### WORK ITEM
Once you have checked each line below for the word "issues", give the number of lines that have it and nothing further.

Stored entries
+ + + + + + +
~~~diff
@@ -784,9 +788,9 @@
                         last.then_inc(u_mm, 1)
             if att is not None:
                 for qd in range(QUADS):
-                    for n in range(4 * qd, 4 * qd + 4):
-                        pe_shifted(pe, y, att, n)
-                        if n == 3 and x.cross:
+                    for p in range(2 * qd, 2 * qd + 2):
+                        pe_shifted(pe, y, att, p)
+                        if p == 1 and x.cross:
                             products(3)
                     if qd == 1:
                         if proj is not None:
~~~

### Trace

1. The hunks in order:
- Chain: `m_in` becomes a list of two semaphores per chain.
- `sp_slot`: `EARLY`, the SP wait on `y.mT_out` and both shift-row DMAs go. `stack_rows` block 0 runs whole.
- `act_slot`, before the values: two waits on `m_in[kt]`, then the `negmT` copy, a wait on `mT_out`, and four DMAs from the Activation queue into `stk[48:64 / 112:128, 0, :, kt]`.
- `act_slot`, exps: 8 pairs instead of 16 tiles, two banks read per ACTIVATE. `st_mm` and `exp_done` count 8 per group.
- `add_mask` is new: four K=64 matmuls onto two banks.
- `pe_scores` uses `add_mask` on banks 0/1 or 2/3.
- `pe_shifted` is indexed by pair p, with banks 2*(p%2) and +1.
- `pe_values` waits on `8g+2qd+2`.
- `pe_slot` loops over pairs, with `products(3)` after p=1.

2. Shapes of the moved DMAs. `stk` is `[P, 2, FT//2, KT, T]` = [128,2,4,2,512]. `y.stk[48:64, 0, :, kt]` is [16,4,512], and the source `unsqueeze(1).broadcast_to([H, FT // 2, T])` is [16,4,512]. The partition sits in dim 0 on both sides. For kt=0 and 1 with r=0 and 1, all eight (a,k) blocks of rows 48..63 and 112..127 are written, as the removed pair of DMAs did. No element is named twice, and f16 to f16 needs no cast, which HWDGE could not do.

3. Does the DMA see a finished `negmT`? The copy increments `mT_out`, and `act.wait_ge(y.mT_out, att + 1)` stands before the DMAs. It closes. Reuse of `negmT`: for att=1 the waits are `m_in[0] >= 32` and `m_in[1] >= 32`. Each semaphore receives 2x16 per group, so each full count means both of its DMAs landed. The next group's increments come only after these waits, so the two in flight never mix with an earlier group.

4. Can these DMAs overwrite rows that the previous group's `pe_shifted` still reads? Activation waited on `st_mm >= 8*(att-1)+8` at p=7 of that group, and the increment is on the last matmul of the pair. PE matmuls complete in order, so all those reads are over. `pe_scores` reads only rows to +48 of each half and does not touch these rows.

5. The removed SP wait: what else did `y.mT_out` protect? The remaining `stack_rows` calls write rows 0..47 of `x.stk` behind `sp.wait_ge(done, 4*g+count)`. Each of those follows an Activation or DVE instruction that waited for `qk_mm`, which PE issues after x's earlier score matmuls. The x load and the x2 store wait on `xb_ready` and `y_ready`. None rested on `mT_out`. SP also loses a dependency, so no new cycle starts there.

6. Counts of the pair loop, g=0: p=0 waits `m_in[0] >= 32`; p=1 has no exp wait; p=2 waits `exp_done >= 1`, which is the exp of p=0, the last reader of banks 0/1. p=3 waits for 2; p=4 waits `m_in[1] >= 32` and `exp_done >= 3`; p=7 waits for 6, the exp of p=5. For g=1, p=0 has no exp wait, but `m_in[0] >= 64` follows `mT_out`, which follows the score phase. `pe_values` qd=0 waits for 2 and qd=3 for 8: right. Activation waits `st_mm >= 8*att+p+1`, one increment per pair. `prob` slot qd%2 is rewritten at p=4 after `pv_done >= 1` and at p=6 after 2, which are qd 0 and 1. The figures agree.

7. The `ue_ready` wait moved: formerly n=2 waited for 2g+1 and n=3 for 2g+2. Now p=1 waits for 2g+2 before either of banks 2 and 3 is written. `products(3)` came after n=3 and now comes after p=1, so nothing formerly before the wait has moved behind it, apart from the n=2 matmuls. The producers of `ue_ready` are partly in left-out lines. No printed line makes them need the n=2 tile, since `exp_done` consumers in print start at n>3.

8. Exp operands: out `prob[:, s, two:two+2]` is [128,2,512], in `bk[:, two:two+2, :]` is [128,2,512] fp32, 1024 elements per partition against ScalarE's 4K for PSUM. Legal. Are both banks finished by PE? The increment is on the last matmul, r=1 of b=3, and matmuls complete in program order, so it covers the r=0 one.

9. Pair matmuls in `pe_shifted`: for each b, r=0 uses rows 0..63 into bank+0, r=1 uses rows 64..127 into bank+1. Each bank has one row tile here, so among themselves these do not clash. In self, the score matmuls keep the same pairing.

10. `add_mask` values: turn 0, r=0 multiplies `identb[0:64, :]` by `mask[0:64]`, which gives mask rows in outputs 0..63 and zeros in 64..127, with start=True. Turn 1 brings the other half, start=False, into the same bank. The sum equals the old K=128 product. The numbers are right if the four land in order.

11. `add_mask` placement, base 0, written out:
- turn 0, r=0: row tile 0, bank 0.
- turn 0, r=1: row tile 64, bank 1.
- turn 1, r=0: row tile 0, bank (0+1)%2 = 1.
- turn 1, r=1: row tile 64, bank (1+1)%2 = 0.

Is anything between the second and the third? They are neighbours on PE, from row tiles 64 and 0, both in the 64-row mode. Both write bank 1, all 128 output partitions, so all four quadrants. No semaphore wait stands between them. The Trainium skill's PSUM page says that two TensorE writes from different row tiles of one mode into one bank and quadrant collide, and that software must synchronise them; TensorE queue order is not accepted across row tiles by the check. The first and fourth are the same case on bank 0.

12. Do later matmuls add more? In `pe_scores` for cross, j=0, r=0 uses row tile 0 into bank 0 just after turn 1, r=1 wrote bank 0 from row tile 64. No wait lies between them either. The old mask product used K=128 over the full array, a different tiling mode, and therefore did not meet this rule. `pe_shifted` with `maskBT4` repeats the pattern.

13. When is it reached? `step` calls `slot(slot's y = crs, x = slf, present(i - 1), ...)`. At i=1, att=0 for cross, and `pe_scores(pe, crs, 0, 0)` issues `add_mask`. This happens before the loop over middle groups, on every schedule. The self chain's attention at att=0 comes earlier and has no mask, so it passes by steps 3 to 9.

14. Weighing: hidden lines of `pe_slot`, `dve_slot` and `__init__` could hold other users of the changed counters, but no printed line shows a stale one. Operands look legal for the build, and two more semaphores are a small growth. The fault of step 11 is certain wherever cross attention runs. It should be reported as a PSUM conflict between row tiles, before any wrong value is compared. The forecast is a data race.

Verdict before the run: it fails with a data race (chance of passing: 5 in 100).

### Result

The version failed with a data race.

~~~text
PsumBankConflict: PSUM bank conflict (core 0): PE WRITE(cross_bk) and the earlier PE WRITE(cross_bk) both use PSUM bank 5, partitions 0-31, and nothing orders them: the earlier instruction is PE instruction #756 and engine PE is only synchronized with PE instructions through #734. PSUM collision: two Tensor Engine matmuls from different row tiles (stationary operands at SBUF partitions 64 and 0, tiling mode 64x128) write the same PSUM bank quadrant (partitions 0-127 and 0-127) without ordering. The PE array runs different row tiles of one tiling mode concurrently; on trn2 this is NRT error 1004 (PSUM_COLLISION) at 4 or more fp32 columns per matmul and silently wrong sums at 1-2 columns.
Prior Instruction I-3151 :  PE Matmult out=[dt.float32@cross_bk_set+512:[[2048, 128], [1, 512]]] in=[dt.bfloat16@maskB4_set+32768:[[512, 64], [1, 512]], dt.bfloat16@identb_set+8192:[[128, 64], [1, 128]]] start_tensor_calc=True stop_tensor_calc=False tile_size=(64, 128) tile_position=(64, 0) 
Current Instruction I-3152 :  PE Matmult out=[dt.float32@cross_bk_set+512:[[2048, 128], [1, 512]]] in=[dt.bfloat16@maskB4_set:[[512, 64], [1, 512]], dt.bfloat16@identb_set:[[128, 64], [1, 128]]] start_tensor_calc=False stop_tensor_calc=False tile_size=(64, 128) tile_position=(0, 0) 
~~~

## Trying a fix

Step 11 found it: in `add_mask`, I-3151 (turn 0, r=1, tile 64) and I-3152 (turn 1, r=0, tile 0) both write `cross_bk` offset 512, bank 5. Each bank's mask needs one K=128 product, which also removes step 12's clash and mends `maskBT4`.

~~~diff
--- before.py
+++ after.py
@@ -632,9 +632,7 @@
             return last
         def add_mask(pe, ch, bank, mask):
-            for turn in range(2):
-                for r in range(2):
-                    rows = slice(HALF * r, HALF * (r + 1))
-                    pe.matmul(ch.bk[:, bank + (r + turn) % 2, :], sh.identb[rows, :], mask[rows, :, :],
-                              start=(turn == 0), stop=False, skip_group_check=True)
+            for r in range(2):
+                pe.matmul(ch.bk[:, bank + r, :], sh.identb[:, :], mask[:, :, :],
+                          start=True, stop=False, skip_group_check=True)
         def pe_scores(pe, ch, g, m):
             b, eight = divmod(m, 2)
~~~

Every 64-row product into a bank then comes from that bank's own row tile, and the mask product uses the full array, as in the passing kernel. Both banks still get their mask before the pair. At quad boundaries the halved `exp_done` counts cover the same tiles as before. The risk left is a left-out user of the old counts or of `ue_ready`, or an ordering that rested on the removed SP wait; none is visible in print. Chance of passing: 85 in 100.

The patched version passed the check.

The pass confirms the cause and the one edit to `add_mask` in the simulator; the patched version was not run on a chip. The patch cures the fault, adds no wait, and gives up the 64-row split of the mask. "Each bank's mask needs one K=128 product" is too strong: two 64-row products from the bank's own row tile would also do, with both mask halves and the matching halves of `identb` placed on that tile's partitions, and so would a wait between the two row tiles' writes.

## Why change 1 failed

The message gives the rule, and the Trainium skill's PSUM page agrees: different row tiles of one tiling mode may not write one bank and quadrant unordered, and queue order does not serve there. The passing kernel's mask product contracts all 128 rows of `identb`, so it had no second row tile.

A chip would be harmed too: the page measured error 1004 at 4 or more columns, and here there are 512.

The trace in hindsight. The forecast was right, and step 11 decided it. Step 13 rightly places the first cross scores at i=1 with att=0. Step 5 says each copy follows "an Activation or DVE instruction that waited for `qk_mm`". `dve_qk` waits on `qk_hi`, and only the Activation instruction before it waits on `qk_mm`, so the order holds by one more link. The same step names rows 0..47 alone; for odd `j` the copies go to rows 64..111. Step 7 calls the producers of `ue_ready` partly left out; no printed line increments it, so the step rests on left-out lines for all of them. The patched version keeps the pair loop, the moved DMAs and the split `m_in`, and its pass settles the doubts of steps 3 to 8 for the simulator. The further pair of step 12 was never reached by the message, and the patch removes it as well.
+ + + + + + +
### SOLUTION FOR THIS TASK
2